However, our investigation of the anchoring strategy has some limitations. An alternative interpretation of our results may take into account spatial uncertainty associated with the item selection. In other words, younger children may have been less certain about which item location among neighbouring slots contained the target item to be matched. In this sense, the anchoring strategy would be influenced by a low-order spatial encoding ability that in turn reflects on the spatial exploration strategy adopted to accomplish the task. To overcome this limitation, we employed methodological solutions to provide participants with highly discriminable items’ location (see grid description in 6.2 MATERIAL) whose presence was removed from the matrix once a match of items was discovered, thus leading to a progressive reduction of spatial uncertainty as the task proceeded. In this sense, we are confident the spatial exploration strategy is the best candidate explanation for the presence of development-related differences in the use of the audio-anchor. Nonetheless, future studies may test whether development related differences in spatial localization ability influence the exploration strategy adopted in an audio-spatial task by for instance leaving all items available during the task and specifically map the performed exploration route.

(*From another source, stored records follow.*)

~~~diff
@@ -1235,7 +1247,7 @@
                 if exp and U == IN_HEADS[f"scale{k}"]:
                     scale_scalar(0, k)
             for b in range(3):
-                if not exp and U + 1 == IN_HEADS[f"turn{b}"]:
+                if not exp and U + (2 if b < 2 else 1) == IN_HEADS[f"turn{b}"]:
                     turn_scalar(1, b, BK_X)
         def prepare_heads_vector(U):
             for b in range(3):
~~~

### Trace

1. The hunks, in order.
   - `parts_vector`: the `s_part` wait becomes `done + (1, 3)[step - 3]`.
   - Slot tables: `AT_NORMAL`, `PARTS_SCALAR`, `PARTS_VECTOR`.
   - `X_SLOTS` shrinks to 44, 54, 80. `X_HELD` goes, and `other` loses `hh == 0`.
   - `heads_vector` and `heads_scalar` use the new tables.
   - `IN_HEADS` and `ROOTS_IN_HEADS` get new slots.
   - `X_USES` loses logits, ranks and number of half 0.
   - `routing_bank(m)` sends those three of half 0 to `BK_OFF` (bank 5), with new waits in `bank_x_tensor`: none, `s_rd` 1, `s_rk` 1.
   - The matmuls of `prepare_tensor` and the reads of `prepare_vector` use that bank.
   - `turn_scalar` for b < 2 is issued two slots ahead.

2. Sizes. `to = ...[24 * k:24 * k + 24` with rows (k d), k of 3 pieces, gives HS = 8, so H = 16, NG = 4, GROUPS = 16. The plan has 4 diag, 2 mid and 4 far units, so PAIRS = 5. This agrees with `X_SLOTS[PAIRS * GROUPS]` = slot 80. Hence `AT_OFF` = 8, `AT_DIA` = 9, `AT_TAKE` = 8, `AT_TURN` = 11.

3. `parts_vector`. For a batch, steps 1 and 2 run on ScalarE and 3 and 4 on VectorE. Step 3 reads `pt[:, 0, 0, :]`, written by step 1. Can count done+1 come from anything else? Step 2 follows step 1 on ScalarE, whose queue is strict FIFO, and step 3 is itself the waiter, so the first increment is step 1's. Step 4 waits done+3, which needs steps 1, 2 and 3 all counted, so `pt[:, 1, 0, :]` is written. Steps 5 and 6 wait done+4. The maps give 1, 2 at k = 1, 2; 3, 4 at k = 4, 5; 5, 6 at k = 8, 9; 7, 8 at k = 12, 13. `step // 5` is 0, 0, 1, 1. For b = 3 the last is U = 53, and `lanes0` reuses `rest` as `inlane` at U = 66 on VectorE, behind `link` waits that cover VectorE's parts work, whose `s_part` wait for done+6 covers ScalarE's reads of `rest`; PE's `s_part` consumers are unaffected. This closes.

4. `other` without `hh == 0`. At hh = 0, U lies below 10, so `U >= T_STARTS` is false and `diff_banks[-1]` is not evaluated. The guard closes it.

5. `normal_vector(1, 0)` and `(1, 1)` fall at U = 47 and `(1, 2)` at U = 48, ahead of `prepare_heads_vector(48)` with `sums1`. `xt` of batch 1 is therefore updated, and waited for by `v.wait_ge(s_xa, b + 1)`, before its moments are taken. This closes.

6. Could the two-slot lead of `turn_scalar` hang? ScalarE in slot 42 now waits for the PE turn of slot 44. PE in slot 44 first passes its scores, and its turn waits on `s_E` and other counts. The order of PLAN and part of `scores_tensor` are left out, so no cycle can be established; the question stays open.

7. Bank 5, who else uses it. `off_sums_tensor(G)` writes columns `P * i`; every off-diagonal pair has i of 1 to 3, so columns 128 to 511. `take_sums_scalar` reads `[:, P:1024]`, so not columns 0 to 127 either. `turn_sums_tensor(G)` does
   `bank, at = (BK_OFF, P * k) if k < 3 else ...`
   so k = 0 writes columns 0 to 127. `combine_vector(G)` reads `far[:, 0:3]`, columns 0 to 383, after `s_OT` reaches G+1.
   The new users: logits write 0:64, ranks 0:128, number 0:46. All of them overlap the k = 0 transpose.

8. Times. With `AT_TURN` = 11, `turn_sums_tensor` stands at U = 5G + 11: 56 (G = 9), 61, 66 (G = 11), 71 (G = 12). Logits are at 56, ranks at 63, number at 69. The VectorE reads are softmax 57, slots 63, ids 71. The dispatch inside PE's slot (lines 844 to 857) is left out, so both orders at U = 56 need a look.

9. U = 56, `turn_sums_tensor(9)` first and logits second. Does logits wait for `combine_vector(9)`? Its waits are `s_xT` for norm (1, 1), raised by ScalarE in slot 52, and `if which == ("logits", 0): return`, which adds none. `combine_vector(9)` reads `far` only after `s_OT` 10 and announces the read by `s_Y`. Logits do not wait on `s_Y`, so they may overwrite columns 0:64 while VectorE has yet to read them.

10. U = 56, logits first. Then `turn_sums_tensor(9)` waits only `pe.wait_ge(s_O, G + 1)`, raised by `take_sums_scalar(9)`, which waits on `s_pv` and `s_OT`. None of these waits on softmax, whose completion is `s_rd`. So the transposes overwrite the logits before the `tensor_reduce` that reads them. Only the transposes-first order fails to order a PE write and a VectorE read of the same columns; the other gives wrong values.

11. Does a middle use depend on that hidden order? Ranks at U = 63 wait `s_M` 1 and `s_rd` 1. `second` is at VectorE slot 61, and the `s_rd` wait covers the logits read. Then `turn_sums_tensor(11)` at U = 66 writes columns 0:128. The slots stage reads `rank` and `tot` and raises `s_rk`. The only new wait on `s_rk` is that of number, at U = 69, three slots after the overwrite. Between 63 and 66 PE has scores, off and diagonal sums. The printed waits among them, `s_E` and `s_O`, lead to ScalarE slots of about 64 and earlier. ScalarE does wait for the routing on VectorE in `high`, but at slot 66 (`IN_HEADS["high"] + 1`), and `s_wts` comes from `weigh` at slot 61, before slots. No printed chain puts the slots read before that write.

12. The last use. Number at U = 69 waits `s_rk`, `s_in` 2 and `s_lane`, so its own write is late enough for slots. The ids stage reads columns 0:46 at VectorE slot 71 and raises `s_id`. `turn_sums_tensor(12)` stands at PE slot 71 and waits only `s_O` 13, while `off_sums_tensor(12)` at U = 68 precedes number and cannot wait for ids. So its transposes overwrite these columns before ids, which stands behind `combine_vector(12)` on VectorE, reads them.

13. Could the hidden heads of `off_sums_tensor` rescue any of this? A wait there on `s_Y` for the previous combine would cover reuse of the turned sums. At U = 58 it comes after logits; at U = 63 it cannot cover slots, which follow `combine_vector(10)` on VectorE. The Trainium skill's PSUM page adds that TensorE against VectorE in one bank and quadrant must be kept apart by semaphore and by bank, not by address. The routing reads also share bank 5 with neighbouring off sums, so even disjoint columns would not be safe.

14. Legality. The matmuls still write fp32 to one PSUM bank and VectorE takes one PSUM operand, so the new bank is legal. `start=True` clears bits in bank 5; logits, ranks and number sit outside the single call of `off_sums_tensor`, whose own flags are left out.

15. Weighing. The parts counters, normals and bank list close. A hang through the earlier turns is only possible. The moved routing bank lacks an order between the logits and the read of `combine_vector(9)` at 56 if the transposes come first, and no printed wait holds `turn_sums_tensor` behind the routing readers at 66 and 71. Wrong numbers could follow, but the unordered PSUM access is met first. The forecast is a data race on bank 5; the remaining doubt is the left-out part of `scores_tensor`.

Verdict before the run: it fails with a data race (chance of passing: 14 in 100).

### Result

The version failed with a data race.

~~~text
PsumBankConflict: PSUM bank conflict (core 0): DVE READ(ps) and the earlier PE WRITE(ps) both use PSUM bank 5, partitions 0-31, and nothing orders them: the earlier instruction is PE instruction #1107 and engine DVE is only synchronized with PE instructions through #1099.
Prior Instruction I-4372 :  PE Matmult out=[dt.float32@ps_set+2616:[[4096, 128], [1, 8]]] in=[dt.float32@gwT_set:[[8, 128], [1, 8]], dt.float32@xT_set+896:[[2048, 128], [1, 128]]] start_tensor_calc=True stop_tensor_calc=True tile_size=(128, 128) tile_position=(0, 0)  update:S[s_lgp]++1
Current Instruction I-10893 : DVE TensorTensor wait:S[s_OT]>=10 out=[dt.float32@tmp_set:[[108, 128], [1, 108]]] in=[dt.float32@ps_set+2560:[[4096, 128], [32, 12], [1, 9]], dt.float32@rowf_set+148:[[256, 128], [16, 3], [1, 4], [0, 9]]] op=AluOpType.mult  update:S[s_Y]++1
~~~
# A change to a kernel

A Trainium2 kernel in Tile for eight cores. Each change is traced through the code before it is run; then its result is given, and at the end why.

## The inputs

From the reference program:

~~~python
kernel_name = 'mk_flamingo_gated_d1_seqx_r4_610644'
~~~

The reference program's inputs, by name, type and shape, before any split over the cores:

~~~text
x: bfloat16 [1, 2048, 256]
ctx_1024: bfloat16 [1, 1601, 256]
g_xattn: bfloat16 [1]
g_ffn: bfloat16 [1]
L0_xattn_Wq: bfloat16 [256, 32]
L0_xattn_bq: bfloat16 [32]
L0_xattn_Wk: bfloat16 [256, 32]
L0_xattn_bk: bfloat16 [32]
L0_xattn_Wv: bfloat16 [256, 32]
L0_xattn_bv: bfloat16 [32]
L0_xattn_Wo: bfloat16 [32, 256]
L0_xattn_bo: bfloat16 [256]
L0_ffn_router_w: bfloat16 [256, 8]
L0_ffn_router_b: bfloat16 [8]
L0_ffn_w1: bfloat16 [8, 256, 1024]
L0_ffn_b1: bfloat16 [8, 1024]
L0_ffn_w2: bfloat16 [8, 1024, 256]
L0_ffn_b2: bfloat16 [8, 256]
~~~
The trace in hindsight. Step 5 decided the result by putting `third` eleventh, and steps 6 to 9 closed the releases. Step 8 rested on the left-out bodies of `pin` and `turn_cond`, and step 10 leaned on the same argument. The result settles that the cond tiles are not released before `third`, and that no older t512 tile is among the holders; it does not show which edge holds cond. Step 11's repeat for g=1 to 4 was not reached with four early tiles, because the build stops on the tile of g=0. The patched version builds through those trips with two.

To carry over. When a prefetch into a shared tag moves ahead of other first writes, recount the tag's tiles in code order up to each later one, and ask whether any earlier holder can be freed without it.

The observed developmental shift at around 8 years old in spatial exploration abilities fits well with the cross-sensory calibration theory in the context of auditory spatial representation [50,51]. While 4-year-old children can integrate visually encoded metric and categorical spatial representation [49], our results indicate that categorical representation in the processing audio-spatial seems to emerge after age 8. In line with the cross-sensory calibration theory, visual experience might be needed to build a proper audio spatial representation [5254]. The absence of visual-auditory integration in spatial processing may indeed underlie the spatial exploration strategy employed by younger children. As age and visual experience increase, cross-sensory calibration of visual on auditory processing of space may lead to more functional spatial exploration at a lower cognitive cost, as indicated by reduced use of a reference to solve our memory task in older children. In the context of spatial representations, the employment of a bisection task testing the development of complex spatial representations showed meaningful changes after the age of 12 years old, mostly referring to auditory and visual attraction to either temporal and spatial domains, respectively [52,53]. While the bisection task requires participants to build a complex spatial representation, our task shows that when no requirements are provided, the use of spatial relationships between items spontaneously occurs more likely in children older than 8. Thus, our findings suggest that spatial exploration in the context of auditory-only processing improves already at 8 years old, with spatial exploration a simpler process that may provide the basis for further developing more complex elaborations of space. Considering the integration of visual and auditory information, the absence of visual input in our study allowed us to isolate the processing of auditory-only spatial items and test development-related differences within this sensory modality. However, depending on the multisensory integration level, the combination of visual and auditory information may improve the ability to explore and remember the position of items. In this sense, further studies with visual-auditory stimuli could be pursued to investigate the role of cross-sensory calibration in spatial exploration deeply.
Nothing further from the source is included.